事実婚じじつこん
ひとことで言うと
婚姻届は出していないけれど、事実上夫婦のように暮らしている状態。ひとり親向けの手当では受給資格を失うことがあります。
みさき
藤井先生、児童扶養手当の書類に「事実婚をしていない」というチェック欄があるんですが、これ、具体的にどういう状態のことですか?
藤井先生
事実婚というのは、婚姻届は出していないけれど、実際には夫婦のように生活費を支え合って暮らしている状態のことです。同居しているかどうかだけでなく、生活の実態全体を見て判断されます。
みさき
同居してなくても事実婚になることがあるんですか?
藤井先生
はい、そこが誤解されやすい点です。制度上は、頻繁な定期的訪問があり、かつ定期的な生活費の援助を受けている場合には、同居していなくても事実婚にあたるとされています。逆に言えば、同居さえしていなければ大丈夫、というわけではありません。
みさき
え…それってちょっと不安になります。彼氏とたまに会っているだけでも引っかかるんでしょうか?
藤井先生
そこは安心してください。交際相手がいる、時々会っている、というだけで直ちに事実婚と判定されるわけではありません。判定では、訪問の頻度や生活費の援助が継続しているか、生活の実態はどうかを、市区町村が総合的に確認したうえで判断します。「異性の知り合いがいるから即対象外」という単純な制度ではないんです。
みさき
なぜ事実婚だと児童扶養手当がもらえなくなるんですか?
藤井先生
児童扶養手当は、ひとり親家庭の生活を支えるための手当です。事実婚の状態にあるということは、実質的にもう一人の親にあたる方がいて、その方からお子さんを扶養してもらえる状況にある、という考え方が背景にあります。そのため、事実婚は受給資格を失う事由の一つになっています。
みさき
児童扶養手当だけじゃなくて、他の制度にも関係するんですか?
藤井先生
はい。ひとり親家庭等医療費助成制度など、ひとり親であることを前提にした制度の多くで、事実婚は資格に影響します。これらの制度は「ひとり親としての生活実態があるかどうか」を見ている、と考えるとつながりが分かりやすいと思います。
みさき
私の場合、どこまでが大丈夫でどこからが対象外になるのか、正直よく分からないです…。
藤井先生
そこは自分で判断せず、必ず窓口に相談してください。市区町村ごとに確認される内容は多少違いますが、訪問の頻度や生活費のやり取りについて正直に伝えれば、担当者が生活の実態に沿って判断してくれます。不安な状態のまま一人で抱え込むより、先に確認してしまうほうが安心です。
みさき
変に隠したりせず、素直に相談したほうがいいってことですね。
藤井先生
そうです。もし事実婚にあたると分かった場合でも、届け出をせずに手当を受け取り続けると、あとで返還を求められることがありますので、状況が変わったときは早めに窓口へ伝えることが、結果的に自分を守ることにもなります。
事実婚にあたるか迷ったら
- 同居していなくても、頻繁な訪問と生活費の援助が続いていれば事実婚とみなされることがあります
- 判定は同居の有無だけでなく、生活の実態全体を市区町村が確認して行います
- 交際があるというだけで直ちに資格を失うわけではありません。自己判断せず窓口へ相談してください
みさき
母子家庭でも父子家庭でも、この考え方は同じなんですよね。
藤井先生
はい、性別による違いはありません。お父さんが受給者の場合も、同じ基準で判断されます。心配な状況があるときは、児童扶養手当の窓口に、今の生活状況をそのまま伝えて相談してみてください。

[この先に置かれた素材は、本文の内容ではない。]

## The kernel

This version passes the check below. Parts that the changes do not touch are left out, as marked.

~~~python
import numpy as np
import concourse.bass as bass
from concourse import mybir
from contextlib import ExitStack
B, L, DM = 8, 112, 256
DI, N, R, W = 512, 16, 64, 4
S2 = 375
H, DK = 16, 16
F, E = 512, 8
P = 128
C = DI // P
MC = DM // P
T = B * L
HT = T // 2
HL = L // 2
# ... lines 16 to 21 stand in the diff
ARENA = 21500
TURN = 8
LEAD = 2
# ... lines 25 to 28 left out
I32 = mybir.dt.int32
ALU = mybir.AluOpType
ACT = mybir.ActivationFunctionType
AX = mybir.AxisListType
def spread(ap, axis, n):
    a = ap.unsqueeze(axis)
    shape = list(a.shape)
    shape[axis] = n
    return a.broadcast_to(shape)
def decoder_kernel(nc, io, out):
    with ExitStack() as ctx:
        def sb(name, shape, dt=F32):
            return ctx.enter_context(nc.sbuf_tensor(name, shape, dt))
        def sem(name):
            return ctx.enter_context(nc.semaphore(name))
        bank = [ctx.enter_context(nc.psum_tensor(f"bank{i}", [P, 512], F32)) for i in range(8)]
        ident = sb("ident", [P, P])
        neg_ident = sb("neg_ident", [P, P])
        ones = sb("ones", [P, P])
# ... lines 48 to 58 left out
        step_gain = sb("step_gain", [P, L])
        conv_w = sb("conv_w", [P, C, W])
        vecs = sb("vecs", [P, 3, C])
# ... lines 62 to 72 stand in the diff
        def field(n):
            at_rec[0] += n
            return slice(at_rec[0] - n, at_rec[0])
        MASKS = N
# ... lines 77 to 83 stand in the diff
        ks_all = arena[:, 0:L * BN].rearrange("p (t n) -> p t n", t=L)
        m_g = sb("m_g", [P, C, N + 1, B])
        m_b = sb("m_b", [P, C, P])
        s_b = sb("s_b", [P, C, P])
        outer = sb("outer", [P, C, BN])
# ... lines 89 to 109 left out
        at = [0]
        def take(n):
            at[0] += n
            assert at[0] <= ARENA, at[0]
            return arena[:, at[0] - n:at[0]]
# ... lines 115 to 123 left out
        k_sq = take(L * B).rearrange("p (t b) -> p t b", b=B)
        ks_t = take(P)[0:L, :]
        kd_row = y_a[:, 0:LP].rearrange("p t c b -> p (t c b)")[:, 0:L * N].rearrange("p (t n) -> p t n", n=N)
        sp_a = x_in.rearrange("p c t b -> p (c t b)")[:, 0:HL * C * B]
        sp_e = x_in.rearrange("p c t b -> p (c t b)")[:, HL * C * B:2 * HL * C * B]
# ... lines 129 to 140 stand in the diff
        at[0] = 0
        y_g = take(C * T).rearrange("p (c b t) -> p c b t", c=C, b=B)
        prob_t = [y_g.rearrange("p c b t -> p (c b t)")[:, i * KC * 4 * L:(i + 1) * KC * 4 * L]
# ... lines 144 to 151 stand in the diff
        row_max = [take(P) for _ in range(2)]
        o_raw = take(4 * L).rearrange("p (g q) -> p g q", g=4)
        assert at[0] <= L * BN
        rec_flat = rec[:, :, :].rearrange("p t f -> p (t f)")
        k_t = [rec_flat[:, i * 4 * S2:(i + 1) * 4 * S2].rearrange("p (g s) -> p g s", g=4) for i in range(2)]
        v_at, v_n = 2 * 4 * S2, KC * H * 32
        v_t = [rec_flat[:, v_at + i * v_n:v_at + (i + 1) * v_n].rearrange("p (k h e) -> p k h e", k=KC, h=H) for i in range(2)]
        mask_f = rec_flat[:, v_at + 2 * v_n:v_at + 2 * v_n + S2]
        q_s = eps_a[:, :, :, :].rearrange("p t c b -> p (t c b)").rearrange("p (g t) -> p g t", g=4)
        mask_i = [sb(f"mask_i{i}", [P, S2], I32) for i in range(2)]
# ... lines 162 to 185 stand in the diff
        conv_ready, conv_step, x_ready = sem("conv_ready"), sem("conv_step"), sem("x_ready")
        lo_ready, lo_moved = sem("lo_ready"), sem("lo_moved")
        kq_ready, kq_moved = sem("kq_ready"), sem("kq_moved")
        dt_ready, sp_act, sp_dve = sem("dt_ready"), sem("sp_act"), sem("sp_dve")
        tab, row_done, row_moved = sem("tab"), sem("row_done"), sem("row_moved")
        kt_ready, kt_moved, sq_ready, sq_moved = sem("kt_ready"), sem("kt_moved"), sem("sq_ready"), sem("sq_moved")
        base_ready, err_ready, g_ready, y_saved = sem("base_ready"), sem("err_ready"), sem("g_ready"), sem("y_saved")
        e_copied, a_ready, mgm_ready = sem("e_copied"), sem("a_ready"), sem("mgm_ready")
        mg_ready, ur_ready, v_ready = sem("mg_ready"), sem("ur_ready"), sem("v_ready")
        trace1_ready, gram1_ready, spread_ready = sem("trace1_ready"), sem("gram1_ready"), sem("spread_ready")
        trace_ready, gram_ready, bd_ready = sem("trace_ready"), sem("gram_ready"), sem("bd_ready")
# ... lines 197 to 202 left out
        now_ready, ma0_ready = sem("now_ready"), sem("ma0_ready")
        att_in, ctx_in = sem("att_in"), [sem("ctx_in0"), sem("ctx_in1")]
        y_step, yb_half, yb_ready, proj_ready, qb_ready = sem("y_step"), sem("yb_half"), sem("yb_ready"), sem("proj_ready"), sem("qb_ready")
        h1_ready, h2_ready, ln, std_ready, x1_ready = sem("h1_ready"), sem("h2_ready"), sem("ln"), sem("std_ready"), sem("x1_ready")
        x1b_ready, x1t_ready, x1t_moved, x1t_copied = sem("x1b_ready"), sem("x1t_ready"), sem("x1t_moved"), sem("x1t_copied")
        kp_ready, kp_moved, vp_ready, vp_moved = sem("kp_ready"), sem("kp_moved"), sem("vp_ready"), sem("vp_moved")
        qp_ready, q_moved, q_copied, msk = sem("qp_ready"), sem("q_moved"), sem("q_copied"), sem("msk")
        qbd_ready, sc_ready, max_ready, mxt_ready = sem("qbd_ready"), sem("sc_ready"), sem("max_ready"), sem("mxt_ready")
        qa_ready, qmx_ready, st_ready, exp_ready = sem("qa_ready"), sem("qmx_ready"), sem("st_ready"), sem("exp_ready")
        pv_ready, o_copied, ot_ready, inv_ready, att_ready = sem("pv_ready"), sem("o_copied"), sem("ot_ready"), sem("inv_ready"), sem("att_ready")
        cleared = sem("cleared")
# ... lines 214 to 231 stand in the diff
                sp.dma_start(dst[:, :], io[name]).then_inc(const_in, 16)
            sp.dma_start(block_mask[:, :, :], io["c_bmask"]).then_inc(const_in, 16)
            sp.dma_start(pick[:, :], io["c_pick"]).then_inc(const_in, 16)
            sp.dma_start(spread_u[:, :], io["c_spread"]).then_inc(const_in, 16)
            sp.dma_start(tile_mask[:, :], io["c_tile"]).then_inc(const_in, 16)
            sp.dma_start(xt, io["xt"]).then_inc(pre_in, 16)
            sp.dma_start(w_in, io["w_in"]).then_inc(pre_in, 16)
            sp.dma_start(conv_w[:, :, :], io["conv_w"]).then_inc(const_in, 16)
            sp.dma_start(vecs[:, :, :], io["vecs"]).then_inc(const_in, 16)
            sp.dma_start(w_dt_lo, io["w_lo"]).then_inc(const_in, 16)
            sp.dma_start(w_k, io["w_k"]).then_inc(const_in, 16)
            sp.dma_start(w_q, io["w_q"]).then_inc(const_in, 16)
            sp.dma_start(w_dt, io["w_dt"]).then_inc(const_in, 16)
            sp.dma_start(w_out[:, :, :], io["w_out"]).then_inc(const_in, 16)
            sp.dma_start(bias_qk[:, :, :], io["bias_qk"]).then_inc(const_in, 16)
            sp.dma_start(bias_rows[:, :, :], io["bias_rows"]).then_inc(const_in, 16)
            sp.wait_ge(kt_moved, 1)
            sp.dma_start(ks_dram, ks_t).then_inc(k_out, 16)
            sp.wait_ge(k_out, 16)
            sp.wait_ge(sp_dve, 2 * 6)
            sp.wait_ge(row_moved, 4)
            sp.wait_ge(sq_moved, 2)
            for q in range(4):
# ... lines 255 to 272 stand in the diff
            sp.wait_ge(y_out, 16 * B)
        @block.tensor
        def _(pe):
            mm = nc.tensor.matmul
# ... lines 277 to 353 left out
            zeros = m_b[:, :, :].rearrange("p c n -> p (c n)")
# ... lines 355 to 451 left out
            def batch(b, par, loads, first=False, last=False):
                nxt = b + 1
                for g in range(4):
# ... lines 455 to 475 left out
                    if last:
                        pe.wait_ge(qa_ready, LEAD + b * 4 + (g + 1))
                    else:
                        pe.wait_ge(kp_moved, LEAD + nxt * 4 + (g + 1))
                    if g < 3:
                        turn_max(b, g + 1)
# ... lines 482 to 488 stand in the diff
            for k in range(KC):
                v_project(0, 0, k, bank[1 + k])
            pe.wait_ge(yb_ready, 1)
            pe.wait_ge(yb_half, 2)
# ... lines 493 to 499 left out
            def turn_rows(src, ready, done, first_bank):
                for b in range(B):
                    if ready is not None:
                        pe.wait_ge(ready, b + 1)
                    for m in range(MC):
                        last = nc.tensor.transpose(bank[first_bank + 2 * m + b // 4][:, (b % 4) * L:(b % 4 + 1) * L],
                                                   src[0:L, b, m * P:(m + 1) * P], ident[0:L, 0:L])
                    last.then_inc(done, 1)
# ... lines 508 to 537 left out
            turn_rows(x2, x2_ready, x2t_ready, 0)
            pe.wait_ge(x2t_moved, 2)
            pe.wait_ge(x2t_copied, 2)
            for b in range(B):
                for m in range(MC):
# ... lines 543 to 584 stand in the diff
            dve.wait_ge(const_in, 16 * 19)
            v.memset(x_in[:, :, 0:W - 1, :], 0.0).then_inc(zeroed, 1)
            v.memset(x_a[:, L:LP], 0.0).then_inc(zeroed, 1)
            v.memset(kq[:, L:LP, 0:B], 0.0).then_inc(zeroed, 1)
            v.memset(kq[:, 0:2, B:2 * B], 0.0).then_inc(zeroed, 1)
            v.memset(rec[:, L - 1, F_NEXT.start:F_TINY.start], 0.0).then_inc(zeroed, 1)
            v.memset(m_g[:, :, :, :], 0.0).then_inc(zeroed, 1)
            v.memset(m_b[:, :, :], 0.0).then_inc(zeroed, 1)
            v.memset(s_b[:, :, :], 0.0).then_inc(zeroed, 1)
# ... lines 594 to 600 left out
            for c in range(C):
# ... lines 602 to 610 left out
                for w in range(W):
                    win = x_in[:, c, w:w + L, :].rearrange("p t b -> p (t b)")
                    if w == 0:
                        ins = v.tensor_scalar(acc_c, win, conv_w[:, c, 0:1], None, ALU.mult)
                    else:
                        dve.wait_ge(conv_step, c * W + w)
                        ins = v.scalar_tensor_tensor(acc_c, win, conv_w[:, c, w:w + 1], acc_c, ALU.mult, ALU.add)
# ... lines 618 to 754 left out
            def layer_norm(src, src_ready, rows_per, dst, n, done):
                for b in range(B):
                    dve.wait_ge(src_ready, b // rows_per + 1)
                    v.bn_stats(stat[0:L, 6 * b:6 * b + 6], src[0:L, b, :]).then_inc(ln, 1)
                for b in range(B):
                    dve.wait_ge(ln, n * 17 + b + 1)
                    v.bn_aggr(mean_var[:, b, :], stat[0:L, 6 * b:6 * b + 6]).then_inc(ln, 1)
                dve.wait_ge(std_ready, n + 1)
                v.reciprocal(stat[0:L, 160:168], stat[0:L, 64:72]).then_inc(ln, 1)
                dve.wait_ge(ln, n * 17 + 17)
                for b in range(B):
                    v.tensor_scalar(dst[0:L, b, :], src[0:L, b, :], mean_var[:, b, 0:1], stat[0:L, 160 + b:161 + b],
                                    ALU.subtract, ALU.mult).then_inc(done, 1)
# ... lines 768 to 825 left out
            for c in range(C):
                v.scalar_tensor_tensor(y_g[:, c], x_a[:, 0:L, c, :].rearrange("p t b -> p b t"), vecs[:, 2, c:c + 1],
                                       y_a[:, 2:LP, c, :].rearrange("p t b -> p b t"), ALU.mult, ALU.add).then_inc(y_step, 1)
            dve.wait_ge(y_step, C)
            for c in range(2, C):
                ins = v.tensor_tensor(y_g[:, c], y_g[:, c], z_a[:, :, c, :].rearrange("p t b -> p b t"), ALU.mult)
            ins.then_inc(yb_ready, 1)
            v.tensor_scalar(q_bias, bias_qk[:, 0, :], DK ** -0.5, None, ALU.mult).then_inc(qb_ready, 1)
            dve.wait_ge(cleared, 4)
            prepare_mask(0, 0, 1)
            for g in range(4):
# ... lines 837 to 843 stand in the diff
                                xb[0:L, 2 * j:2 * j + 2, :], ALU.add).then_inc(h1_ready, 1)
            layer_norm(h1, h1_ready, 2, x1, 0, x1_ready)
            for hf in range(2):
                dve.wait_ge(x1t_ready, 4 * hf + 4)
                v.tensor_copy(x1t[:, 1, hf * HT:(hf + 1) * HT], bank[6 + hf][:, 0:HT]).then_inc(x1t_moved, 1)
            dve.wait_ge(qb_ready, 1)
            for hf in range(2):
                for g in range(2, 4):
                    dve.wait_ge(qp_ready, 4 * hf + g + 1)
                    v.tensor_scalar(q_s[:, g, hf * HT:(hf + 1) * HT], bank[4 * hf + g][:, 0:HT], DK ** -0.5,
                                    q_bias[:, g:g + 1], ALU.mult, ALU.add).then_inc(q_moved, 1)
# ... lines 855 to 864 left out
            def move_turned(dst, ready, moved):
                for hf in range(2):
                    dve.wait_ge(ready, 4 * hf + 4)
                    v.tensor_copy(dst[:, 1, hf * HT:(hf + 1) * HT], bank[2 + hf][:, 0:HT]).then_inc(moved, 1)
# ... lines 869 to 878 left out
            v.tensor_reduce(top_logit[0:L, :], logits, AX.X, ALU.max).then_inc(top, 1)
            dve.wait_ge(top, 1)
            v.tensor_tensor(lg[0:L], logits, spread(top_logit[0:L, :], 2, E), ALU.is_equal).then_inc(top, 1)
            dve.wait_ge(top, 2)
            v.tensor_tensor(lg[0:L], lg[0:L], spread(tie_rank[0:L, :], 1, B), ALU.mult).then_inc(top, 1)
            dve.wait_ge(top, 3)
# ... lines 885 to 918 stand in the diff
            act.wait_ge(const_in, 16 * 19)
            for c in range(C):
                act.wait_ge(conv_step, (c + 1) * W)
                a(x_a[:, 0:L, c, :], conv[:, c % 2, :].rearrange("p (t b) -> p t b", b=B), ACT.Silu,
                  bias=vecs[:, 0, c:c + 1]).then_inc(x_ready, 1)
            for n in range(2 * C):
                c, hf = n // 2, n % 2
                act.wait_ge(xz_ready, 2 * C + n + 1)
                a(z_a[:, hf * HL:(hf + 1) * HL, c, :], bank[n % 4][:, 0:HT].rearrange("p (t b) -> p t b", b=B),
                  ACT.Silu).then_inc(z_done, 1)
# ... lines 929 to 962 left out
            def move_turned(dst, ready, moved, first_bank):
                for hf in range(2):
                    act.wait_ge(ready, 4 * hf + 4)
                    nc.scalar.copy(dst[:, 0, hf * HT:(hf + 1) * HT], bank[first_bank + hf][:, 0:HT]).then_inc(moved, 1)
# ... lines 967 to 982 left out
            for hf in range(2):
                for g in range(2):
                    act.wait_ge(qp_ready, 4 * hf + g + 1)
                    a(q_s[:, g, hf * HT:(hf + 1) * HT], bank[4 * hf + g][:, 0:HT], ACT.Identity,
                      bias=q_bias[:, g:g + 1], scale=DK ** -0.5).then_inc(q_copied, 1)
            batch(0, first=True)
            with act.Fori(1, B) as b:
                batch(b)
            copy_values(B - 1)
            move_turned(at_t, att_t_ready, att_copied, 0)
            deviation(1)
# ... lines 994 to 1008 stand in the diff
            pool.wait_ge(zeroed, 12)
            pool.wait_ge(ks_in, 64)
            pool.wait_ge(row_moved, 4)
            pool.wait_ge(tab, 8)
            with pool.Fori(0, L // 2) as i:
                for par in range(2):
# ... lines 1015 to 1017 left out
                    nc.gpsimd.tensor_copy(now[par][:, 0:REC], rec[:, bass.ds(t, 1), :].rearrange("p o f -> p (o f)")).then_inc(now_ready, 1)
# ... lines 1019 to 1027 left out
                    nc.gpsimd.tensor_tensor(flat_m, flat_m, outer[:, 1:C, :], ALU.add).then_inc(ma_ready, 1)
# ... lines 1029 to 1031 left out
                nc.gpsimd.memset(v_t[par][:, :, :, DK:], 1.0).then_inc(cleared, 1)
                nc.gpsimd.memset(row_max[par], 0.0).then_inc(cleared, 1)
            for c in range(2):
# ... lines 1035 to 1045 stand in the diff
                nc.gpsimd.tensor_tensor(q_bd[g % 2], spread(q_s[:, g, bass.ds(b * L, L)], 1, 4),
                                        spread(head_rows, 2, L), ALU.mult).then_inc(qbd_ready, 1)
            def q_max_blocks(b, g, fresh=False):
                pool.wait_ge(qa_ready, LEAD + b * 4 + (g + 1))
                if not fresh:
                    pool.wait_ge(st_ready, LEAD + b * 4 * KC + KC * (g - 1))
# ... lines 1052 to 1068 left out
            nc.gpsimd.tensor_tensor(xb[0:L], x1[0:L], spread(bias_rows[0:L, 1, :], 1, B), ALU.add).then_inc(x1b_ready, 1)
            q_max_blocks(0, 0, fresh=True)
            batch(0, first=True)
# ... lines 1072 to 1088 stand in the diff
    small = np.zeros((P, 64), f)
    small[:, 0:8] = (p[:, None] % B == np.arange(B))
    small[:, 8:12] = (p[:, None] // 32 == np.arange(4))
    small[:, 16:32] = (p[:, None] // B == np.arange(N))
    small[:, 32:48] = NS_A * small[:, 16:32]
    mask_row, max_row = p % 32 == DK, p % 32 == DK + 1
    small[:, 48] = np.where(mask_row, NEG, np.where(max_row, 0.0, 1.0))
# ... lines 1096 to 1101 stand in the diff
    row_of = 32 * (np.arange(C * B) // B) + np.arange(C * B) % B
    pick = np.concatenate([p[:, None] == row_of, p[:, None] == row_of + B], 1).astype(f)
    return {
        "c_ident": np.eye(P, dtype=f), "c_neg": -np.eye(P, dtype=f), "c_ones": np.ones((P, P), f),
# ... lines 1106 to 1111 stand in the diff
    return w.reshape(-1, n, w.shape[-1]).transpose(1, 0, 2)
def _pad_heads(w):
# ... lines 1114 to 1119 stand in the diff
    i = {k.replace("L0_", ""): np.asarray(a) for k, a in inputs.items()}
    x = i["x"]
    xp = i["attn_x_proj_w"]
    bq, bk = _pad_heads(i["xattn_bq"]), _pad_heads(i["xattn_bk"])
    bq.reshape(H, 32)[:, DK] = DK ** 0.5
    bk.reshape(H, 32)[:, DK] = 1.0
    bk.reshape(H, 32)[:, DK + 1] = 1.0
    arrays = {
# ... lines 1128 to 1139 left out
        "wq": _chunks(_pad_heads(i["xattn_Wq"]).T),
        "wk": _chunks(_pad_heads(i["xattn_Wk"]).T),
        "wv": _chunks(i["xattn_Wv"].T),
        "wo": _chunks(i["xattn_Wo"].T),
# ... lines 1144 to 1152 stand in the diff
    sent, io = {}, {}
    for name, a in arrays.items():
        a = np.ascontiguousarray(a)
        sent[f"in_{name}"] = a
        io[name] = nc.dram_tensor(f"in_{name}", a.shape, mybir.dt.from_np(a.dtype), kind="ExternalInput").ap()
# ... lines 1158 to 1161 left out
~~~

※本記事は令和8年7月時点の公表情報をもとに作成しています。事実婚に該当するかどうかの判定は、個別の生活状況や市区町村によって異なります。最新情報は、お住まいの市区町村の担当窓口でご確認ください。
よくある質問
同居していない交際相手がいるだけで児童扶養手当がもらえなくなりますか?
交際相手がいるというだけで直ちに事実婚と判定され、資格を失うわけではありません。頻繁な定期的訪問と定期的な生活費の援助が続いているなど、生活の実態を市区町村が総合的に確認したうえで判断されます。不安な場合は自己判断せず窓口へ相談してください。
事実婚のことを黙っていたらどうなりますか?
事実婚に該当する状態を届け出ずに手当を受け取り続けると、あとで受給資格がなかった期間の手当の返還を求められることがあります。状況が変わったときは早めに窓口へ伝えることが大切です。
事実婚は児童扶養手当以外にも影響しますか?
はい。ひとり親家庭等医療費助成制度など、ひとり親であることを前提にした制度の多くで、事実婚の状態は資格に影響します。制度ごとに判定の詳細は異なるため、それぞれの窓口で確認してください。